Le Mali est dans une longue transition qui a commencé depuis le 18 août 2020 après le renversement du pouvoir démocratiquement élu. Près de cinq ans après, les autorités de la transition ne veulent entendre parler des élections et voudraient s’accorder un nouveau bail de 5 ans renouvelables et en absence de toutes les voix discordantes. Les récentes consultations organisées à la relecture de la charte des partis politiques ont exclue toutes formes d’organisation des élections jusqu’à la pacification du pays par l’armée. La classe politique a boycotté ces consultations. Aujourd’hui, elle appelle à la mobilisation générale pour exiger la libération immédiate de tous les détenus politiques et le retour sans condition des exilés politiques, conformément aux principes de justice et de réconciliation nationale.
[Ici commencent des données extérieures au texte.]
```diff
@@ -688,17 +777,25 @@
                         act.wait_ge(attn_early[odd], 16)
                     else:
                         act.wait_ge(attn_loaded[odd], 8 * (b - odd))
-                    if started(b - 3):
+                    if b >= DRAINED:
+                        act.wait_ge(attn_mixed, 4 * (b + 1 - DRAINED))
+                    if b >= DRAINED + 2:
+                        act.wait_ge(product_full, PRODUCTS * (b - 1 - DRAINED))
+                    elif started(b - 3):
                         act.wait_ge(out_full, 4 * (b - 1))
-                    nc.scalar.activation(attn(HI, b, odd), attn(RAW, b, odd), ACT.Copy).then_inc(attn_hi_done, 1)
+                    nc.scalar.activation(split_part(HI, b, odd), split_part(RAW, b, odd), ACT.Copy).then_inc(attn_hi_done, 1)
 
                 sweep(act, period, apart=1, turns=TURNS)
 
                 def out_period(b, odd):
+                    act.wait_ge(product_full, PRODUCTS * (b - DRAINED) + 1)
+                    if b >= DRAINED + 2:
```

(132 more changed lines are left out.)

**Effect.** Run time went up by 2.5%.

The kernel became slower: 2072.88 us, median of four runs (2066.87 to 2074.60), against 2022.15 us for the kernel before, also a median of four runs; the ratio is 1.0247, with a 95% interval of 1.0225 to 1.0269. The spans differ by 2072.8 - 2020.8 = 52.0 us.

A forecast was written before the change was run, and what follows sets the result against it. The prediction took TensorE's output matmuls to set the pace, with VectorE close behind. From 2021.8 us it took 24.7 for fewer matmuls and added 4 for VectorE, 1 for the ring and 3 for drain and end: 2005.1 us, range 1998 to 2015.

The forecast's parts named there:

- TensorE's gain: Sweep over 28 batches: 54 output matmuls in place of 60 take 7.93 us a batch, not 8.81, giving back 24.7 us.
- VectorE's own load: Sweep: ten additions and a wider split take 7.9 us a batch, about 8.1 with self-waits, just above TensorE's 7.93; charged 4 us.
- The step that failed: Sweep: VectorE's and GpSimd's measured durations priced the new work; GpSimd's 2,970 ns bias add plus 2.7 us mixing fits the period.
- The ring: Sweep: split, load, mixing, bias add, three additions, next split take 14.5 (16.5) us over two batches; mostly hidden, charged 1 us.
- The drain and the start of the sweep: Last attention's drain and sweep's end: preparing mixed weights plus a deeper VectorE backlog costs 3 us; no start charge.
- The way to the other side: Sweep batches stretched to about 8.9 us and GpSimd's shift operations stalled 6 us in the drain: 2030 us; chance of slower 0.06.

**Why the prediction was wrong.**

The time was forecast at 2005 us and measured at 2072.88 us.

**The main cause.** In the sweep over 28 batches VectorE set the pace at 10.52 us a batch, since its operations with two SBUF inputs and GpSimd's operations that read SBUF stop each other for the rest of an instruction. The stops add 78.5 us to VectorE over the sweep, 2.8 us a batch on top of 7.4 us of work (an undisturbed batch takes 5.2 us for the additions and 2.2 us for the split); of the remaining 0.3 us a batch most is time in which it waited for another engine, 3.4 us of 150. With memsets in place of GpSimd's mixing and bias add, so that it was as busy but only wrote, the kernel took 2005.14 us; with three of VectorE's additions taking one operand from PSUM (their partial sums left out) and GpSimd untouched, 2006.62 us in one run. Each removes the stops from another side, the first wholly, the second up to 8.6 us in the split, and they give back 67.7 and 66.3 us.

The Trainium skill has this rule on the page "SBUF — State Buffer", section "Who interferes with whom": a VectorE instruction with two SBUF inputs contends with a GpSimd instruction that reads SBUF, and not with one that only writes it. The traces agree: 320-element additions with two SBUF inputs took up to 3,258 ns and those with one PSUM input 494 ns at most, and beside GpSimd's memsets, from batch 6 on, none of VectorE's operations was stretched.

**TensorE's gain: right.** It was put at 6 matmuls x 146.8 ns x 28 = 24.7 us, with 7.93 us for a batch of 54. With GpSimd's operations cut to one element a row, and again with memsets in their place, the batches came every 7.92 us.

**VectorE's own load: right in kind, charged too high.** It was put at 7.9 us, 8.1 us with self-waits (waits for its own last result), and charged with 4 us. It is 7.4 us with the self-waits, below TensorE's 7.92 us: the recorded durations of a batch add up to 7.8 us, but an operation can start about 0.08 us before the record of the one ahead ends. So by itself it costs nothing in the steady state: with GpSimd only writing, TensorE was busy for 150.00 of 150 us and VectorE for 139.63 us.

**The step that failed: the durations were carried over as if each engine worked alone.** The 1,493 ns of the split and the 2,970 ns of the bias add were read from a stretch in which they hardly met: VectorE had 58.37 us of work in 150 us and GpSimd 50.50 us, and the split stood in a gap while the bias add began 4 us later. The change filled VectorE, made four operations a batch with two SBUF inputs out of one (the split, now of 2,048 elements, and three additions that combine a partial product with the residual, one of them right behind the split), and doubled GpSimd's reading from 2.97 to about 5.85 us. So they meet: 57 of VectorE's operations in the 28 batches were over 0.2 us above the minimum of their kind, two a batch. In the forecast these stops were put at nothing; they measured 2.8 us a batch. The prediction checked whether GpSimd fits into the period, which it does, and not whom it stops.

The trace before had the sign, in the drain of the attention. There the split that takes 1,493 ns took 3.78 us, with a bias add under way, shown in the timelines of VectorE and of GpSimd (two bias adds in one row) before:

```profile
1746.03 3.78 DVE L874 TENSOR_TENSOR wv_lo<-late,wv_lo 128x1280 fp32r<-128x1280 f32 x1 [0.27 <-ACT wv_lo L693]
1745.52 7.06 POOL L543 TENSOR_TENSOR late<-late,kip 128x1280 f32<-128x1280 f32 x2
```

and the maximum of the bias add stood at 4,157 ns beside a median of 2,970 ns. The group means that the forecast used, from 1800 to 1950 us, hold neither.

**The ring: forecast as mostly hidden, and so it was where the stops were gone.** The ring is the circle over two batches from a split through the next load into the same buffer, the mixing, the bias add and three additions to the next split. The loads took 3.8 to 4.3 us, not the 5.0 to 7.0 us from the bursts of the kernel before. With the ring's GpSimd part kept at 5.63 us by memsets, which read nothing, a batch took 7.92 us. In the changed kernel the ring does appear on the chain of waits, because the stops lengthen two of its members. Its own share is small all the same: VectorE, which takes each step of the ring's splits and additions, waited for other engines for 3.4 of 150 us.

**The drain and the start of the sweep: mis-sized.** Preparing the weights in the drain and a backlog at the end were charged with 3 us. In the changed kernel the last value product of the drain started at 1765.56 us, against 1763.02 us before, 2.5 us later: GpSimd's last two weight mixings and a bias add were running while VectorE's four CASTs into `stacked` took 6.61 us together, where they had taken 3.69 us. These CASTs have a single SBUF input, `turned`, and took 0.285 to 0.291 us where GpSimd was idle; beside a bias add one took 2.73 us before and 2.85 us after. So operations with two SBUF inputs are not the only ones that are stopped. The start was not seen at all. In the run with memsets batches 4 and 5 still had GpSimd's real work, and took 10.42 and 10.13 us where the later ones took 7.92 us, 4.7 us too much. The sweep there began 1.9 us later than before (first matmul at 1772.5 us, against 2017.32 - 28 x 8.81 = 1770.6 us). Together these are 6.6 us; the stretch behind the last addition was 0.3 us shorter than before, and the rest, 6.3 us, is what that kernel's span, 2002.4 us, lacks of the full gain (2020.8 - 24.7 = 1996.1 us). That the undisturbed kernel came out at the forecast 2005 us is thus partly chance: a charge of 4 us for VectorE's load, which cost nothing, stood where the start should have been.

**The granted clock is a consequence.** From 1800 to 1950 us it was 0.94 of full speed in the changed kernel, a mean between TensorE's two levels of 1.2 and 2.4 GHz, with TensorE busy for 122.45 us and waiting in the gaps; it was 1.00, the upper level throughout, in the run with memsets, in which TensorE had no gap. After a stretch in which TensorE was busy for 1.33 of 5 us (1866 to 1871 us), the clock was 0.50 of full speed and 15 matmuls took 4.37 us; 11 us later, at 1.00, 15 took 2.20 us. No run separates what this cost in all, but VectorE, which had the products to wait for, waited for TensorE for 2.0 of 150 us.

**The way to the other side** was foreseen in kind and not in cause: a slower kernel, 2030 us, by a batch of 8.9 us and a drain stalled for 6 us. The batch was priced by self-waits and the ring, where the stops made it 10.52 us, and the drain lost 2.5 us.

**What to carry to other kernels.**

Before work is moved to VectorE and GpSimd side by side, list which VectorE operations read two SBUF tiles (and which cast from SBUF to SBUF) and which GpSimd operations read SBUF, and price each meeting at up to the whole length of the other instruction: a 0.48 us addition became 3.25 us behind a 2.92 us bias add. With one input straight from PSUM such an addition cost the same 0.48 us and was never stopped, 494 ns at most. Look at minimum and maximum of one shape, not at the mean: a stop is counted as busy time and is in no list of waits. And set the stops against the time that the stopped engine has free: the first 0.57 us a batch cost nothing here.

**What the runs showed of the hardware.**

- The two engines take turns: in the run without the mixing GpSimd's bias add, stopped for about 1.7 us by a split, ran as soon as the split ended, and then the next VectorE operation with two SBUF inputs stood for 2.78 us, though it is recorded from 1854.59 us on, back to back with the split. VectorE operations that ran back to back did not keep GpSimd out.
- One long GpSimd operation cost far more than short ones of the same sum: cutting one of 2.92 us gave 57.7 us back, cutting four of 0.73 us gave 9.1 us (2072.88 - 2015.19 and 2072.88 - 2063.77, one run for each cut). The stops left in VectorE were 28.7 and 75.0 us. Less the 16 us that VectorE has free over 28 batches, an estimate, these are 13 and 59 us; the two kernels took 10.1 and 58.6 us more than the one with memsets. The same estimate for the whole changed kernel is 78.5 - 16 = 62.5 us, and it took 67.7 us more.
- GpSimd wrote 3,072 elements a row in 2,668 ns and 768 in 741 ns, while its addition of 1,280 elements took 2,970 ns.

« Nous appelons à une mobilisation nationale et républicaine : des partis politiques, des syndicats, des organisations de la société civile, des légitimités traditionnelles et religieuses, des magistrats et de toutes les forces républicaines, pour défendre ensemble les libertés, l'État de droit, et empêcher le retour à un régime de parti unique ou de dictature de fait », a insisté la déclaration des partis politiques. Aussi, les partis politiques annoncent le rejet catégorique de toute tentative d'instaurer une caution financière pour la création des partis politiques. « Cette logique de suffrage censitaire viole l'égalité des citoyens devant la loi et menace directement la démocratie malienne. La citoyenneté ne se paie pas », a conclu cette déclaration qui a sanctionné cette manifestation empêchée par les forces de l’ordre.